Give the count of lines in the entries below that contain the string "becomes", and only that count.

Saved data entries
::::::

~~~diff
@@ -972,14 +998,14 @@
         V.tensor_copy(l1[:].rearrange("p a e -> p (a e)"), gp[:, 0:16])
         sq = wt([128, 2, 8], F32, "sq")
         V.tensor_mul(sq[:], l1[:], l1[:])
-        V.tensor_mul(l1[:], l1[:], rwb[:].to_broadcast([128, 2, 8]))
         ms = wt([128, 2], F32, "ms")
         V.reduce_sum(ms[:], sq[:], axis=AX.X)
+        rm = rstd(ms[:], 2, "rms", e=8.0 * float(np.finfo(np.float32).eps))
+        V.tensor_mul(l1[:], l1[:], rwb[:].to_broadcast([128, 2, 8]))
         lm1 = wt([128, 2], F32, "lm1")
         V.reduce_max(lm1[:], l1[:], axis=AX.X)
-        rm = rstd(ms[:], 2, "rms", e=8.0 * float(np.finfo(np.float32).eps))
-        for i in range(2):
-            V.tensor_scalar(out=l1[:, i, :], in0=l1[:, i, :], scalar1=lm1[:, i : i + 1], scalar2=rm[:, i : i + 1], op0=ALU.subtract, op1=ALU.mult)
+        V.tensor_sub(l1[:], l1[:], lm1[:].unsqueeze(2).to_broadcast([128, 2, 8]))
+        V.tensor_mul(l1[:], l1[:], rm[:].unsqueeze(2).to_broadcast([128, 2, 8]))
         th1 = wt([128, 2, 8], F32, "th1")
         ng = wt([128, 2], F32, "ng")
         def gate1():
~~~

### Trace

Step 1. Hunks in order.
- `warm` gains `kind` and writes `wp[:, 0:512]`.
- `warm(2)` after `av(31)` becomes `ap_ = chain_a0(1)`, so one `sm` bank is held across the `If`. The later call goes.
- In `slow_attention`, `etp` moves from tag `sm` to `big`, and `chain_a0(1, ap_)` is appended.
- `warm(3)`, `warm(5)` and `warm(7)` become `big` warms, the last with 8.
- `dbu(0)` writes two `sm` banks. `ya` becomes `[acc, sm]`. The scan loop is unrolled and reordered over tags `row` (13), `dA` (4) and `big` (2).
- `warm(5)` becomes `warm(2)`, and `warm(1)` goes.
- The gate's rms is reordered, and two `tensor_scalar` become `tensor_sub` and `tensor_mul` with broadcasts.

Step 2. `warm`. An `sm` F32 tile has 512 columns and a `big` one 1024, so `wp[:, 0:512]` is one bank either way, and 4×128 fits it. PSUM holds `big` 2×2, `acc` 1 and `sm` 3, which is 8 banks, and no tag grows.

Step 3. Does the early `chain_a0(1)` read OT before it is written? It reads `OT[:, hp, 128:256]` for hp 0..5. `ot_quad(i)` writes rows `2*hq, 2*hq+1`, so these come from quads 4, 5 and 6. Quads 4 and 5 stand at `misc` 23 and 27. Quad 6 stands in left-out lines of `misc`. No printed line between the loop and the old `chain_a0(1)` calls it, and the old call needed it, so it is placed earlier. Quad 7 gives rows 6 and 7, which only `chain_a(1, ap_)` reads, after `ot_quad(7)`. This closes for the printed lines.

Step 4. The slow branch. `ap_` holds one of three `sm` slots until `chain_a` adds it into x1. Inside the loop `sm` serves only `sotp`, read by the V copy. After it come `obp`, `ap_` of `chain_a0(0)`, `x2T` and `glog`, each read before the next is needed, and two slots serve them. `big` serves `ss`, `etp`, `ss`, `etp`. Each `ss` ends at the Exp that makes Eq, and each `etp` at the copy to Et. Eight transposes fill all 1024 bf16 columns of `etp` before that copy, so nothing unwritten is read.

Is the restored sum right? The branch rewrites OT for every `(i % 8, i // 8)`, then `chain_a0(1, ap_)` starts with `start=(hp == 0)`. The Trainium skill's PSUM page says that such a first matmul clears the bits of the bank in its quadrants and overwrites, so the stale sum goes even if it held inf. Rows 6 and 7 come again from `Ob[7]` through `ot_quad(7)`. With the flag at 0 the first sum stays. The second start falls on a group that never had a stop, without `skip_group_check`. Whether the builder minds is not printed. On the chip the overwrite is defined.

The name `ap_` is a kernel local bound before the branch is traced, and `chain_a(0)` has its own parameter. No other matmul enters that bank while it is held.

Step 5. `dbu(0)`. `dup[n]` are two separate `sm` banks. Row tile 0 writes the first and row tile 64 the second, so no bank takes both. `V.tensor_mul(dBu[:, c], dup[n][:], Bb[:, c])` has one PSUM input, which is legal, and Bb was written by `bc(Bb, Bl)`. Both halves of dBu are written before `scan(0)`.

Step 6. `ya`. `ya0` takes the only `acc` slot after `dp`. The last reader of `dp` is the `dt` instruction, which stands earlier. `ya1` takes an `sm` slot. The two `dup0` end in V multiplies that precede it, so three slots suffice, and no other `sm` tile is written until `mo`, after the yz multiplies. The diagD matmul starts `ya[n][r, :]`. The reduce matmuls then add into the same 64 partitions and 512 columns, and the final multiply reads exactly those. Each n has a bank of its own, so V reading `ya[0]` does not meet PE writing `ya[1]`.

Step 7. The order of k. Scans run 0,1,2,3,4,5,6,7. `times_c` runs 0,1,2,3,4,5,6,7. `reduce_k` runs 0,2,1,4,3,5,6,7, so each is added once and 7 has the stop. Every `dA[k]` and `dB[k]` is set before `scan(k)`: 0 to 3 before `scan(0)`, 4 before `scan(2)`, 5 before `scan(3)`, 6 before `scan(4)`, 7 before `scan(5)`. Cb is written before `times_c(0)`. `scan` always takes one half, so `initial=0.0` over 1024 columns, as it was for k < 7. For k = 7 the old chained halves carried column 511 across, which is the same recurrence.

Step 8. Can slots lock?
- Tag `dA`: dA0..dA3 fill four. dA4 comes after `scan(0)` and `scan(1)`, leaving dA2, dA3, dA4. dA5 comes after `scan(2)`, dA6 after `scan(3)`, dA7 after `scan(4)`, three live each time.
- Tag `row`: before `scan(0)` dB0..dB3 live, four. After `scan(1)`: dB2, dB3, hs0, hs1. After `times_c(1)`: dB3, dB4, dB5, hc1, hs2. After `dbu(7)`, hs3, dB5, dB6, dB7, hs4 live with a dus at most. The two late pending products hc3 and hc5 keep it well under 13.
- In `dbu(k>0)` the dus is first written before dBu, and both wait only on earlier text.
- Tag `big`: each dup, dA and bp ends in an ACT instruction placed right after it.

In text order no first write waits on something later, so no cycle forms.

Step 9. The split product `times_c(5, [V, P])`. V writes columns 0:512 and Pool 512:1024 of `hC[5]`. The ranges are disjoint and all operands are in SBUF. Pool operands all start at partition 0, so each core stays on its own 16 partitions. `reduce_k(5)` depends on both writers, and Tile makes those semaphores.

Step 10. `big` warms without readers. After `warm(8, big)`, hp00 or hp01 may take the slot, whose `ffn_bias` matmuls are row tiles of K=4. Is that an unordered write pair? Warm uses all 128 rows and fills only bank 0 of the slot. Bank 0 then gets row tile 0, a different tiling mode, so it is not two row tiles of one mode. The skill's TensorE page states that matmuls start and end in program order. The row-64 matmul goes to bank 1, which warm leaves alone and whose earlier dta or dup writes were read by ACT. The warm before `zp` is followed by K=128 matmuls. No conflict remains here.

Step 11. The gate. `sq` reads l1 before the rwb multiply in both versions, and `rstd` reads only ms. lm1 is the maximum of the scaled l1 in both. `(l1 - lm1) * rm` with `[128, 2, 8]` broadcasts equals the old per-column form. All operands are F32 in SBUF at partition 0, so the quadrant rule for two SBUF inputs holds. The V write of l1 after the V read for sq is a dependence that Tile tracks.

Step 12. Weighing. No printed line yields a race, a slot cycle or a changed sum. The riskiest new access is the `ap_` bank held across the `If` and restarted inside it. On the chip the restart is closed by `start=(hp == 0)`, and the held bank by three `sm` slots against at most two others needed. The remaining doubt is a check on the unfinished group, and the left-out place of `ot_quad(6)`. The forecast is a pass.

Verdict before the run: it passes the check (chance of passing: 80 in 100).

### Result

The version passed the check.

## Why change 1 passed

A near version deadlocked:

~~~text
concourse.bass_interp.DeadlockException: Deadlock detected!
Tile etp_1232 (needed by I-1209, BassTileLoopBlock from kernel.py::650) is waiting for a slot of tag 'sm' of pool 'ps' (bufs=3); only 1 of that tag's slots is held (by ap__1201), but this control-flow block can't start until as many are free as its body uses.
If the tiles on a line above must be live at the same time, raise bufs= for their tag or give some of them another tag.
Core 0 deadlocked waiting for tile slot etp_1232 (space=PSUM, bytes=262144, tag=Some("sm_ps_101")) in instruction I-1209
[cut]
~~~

::::::

RESULT OF THE EXERCISE
3